There have been ample articles written about analyzers, including my own series 1↗ 2↗ 3↗ 4↗. But analyzers are not something that a typical dev gets to write often. They are mostly handled by teams maintaining libraries and frameworks. In day-to-day application development there isn't much opportunity to write them, nor is there budget to get through initial learning overhead. On the other hand, typical enterprise developer routinely does refactoring work, analyzing various pieces of code in a big code-base, looking for spots that can be unified and improved. That's where Workspaces and one-off refactoring come in. One-off refactoring is much easier than writing an analyzer, since we don't have to worry about code efficiency and dozens of corner-cases that an analyzer has to account for. And with the relatively small amount of effort needed to get comfortable with such refactoring - it becomes a net positive time saved very quickly.

🔗 Prerequisites

Official documentation is available in SDK overview, but it is more of a comprehensive reference than practical starter guide. If you are not familiar with Syntax Graph aka "tokenization" and Symbol Graph aka "binding" stages of compilation process, one of my previous articles has a concentrated explanation. Make sure you install visualizer tool, it is available as Visual Studio extension ( via Visual Studio Installer), or as part of LINQPad free version.

The solution we will be working with is on GitHub. It consists of two projects: Roslyn, which contains our analysis code and TestSubject - a synthetic code-base on which our queries will run. TestSubject emulates a situation where code was carelessly duplicated instead of keeping things DRY and as a result is has become hard to maintain some of our logics when requirements change. For example, the logic below is duplicated in many places, albeit with slightly different implementations and often as part of much bigger queries.

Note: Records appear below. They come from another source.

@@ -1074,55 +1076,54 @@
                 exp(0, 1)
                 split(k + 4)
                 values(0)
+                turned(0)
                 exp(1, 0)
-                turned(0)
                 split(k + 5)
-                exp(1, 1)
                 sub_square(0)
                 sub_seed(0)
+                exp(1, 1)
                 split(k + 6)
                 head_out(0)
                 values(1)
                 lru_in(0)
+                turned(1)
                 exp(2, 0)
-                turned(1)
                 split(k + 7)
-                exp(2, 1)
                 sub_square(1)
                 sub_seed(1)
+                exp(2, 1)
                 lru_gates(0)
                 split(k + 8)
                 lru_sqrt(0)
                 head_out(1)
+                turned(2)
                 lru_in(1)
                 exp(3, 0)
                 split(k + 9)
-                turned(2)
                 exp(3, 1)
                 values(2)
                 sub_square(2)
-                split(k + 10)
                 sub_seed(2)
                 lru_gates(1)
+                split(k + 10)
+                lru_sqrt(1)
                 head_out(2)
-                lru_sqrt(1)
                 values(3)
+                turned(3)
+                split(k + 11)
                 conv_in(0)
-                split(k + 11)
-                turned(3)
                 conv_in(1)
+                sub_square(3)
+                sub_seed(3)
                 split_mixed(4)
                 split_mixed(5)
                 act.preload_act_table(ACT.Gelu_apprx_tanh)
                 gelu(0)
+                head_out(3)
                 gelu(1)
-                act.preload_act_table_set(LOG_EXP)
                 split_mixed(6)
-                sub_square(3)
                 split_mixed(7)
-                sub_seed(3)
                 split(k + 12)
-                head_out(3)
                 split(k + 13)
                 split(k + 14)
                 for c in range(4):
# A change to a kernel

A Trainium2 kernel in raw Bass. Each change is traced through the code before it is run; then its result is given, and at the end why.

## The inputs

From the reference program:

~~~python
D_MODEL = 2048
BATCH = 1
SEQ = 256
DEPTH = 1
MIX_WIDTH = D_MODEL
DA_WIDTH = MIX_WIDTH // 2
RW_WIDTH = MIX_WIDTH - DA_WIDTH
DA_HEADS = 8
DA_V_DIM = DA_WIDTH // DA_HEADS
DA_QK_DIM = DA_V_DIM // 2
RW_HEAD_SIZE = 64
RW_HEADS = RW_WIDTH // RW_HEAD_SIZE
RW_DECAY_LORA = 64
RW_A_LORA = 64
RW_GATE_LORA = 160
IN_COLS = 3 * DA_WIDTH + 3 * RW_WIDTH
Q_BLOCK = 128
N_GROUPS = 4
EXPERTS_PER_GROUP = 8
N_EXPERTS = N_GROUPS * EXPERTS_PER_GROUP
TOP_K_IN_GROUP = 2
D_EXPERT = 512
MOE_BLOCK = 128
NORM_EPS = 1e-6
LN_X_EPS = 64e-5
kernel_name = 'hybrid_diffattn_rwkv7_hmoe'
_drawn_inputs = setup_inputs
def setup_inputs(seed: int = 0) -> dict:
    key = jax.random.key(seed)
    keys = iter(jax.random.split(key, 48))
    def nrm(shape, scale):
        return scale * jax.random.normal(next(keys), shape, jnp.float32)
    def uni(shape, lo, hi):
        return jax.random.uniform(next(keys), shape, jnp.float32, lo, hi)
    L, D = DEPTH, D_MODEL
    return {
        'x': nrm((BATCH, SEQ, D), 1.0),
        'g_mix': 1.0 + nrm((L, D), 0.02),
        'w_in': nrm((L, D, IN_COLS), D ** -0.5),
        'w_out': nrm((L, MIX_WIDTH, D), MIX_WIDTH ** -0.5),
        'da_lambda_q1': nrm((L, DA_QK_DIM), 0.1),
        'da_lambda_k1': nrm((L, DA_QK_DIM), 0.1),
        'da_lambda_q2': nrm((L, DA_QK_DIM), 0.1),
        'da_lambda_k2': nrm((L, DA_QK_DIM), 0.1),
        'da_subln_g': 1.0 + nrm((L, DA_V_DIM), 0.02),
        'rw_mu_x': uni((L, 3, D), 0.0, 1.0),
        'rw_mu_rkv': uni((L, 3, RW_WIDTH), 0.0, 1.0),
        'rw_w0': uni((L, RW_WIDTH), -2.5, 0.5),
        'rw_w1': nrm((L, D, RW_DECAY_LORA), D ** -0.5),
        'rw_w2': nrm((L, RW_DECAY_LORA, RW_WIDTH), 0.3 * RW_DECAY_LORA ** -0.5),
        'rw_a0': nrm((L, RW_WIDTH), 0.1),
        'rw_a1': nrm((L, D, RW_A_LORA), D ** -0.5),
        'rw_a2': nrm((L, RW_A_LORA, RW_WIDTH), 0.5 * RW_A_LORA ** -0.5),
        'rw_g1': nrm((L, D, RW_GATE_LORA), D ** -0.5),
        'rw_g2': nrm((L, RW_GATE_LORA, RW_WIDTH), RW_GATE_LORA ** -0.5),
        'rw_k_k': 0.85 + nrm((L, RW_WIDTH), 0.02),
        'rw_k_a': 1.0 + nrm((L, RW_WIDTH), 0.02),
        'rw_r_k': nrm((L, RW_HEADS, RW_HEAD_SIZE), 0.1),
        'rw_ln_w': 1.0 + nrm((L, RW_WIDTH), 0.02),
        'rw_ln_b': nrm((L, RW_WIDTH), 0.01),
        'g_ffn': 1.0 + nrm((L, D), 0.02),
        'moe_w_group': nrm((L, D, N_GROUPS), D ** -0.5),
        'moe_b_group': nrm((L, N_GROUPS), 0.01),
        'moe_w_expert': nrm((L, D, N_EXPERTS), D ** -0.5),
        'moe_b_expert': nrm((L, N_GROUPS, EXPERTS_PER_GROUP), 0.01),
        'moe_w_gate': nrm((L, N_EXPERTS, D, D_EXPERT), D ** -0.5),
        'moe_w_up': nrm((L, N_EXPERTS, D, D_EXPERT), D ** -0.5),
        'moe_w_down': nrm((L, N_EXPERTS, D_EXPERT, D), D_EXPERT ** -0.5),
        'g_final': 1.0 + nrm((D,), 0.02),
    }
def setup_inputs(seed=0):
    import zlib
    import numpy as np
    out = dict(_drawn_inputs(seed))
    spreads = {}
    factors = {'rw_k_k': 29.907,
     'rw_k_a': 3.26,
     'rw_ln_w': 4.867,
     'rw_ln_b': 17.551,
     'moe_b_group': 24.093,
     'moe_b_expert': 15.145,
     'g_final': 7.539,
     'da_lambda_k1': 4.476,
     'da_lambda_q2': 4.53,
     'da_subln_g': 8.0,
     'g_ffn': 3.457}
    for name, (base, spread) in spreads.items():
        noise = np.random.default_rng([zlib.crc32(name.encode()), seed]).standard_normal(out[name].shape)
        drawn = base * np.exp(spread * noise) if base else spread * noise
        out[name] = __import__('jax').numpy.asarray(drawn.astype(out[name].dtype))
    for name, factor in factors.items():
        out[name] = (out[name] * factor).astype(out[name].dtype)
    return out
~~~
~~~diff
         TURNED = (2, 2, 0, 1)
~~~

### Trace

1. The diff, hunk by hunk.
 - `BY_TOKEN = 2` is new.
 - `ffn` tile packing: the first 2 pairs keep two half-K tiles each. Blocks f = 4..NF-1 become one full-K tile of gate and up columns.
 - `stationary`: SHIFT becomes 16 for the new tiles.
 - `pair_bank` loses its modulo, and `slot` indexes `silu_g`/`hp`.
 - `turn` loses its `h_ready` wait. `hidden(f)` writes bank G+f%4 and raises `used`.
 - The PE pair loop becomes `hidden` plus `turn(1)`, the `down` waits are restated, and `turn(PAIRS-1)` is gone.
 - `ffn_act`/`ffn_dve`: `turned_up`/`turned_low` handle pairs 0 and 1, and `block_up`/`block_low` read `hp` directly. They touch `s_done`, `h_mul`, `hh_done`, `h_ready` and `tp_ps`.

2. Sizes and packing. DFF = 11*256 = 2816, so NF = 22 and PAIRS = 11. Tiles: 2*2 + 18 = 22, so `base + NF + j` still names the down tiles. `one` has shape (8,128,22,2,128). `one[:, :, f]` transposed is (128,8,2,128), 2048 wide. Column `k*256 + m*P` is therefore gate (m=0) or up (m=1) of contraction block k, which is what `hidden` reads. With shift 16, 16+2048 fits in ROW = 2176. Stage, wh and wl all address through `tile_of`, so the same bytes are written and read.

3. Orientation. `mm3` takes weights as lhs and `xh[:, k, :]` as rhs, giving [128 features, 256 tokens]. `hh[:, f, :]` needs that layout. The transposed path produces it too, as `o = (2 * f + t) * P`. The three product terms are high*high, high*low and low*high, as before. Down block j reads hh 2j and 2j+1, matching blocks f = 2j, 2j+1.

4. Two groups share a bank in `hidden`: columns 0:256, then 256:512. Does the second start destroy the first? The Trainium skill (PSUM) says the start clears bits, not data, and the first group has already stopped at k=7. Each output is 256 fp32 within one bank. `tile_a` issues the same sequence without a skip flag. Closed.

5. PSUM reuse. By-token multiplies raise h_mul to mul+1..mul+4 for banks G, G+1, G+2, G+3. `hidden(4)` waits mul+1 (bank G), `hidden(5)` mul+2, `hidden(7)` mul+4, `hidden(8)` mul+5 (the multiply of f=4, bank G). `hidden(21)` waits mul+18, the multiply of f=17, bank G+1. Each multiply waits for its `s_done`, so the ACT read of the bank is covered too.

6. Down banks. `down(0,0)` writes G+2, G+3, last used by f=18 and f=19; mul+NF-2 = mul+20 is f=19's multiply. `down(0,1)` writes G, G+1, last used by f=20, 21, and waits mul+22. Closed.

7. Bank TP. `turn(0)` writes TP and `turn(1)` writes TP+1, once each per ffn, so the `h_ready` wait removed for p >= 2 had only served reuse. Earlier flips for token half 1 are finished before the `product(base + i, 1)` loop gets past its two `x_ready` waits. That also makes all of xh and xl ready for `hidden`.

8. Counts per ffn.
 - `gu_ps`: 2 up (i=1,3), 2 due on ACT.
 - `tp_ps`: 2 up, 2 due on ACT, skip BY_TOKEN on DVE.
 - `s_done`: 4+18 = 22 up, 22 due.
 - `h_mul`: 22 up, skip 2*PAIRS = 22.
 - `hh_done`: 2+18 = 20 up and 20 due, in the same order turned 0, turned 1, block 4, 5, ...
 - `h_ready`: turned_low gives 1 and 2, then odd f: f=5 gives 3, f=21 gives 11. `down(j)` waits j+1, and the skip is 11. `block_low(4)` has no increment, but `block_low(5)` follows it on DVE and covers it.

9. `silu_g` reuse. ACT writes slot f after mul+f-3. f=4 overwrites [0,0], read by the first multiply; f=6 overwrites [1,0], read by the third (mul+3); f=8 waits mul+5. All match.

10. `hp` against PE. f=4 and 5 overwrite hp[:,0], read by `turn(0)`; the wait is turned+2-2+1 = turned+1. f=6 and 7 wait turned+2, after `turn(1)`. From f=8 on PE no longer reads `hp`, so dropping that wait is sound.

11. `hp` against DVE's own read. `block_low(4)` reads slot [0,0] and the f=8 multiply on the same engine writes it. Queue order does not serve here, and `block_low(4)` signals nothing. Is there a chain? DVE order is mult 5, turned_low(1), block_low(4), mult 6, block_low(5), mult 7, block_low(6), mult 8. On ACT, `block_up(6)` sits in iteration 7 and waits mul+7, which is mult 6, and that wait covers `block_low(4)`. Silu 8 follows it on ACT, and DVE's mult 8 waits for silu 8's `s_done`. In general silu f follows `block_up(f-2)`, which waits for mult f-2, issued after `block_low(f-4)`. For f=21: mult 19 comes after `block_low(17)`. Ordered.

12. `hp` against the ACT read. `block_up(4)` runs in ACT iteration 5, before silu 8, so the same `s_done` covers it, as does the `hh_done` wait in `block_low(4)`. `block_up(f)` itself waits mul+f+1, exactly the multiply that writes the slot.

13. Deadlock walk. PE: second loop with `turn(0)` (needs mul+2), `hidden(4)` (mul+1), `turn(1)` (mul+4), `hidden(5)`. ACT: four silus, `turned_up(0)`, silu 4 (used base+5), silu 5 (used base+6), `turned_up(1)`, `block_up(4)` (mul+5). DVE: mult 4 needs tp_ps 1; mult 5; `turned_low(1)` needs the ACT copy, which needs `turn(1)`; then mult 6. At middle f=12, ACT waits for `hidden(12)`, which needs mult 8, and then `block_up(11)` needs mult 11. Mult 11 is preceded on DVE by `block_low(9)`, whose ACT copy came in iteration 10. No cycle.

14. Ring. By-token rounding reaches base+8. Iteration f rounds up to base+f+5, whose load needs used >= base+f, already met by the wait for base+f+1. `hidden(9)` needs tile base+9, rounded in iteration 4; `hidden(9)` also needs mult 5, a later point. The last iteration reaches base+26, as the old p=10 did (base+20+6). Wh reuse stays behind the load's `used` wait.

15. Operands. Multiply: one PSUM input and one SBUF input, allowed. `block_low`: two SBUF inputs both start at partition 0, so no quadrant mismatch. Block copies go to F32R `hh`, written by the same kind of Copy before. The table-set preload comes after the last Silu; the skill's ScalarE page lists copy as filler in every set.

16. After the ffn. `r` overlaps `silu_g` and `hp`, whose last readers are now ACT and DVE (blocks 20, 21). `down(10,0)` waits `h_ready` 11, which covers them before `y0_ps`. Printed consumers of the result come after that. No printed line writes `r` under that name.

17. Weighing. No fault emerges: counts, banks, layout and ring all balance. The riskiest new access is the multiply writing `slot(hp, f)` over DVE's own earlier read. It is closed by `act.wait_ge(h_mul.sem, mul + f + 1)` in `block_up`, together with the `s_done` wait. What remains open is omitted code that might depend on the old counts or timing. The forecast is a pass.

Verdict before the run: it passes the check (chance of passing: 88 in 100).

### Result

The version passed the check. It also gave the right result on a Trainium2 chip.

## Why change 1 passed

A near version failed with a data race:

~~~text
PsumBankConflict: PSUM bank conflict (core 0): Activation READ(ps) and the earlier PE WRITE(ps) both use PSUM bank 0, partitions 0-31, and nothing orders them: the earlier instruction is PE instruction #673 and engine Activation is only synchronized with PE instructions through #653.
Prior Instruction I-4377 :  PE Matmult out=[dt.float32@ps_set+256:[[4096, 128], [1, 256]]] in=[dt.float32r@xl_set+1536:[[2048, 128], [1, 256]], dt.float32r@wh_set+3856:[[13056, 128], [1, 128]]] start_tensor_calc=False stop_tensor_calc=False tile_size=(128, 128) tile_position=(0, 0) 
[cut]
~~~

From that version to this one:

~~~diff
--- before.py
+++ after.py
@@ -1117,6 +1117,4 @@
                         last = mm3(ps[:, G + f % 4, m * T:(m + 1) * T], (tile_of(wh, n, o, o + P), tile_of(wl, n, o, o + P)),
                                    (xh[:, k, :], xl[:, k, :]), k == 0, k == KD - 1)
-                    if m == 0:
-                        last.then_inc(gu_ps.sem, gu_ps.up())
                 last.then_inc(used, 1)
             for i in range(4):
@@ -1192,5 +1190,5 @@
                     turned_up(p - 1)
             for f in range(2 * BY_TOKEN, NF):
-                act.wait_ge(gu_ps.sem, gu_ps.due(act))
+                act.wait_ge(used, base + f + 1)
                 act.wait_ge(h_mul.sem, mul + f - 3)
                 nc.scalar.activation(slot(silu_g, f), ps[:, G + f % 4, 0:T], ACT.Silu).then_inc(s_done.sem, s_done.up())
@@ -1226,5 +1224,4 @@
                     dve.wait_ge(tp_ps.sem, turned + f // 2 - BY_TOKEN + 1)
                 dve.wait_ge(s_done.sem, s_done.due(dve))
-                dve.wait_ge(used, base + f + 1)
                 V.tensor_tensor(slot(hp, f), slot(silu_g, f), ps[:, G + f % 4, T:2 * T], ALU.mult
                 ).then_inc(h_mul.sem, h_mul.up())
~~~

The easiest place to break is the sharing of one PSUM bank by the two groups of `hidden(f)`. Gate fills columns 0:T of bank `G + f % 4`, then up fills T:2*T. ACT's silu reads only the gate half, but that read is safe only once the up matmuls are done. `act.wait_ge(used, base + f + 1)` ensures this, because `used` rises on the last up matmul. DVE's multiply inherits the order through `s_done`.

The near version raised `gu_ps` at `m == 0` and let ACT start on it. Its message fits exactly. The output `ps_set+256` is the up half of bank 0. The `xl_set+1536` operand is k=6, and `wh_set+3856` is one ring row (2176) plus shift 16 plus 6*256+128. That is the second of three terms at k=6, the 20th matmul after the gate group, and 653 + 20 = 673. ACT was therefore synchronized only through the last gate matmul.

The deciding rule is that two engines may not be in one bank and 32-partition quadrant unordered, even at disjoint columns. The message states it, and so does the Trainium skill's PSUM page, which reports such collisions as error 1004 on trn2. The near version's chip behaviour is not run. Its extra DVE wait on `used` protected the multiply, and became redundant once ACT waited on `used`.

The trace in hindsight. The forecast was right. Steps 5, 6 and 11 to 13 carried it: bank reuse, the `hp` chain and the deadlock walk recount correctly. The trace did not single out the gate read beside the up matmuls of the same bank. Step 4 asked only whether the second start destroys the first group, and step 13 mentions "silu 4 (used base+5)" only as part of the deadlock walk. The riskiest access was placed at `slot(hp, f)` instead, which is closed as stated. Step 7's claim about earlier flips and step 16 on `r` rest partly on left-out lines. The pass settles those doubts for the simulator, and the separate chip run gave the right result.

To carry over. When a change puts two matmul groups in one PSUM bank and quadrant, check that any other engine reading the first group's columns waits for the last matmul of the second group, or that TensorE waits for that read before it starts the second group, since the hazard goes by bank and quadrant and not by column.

var isUserInvalid = userDto.IsSuspended
|| userDto.ActiveRole == null
|| !(userDto.CredentialsStartDate < DateTime.Now && DateTime.Now < userDto.CredentialsEndDate);

if (isUserInvalid) 
{
   return;
}

Example of duplication:

if (user.IsSuspended || user.ActiveRole != Roles.Admin 
   || user.CredentialsStartDate > DateTime.Now || DateTime.Now > user.CredentialsEndDate)
{
      return;
}

In a real-world code-base, each property used in those expressions would also be used across hundreds of other places, so sifting through them manually via "find all references" is not ideal. Plus, less obvious logic duplication is all over the place, so we need an automated query that will find duplication for us.

🔗 Workspace

Let's take a look at Program.cs of Roslyn project. First we load our TestSubject project into a Workspace and prepare a full list of ALL of it`s nodes. This part will largely be identical whatever you do.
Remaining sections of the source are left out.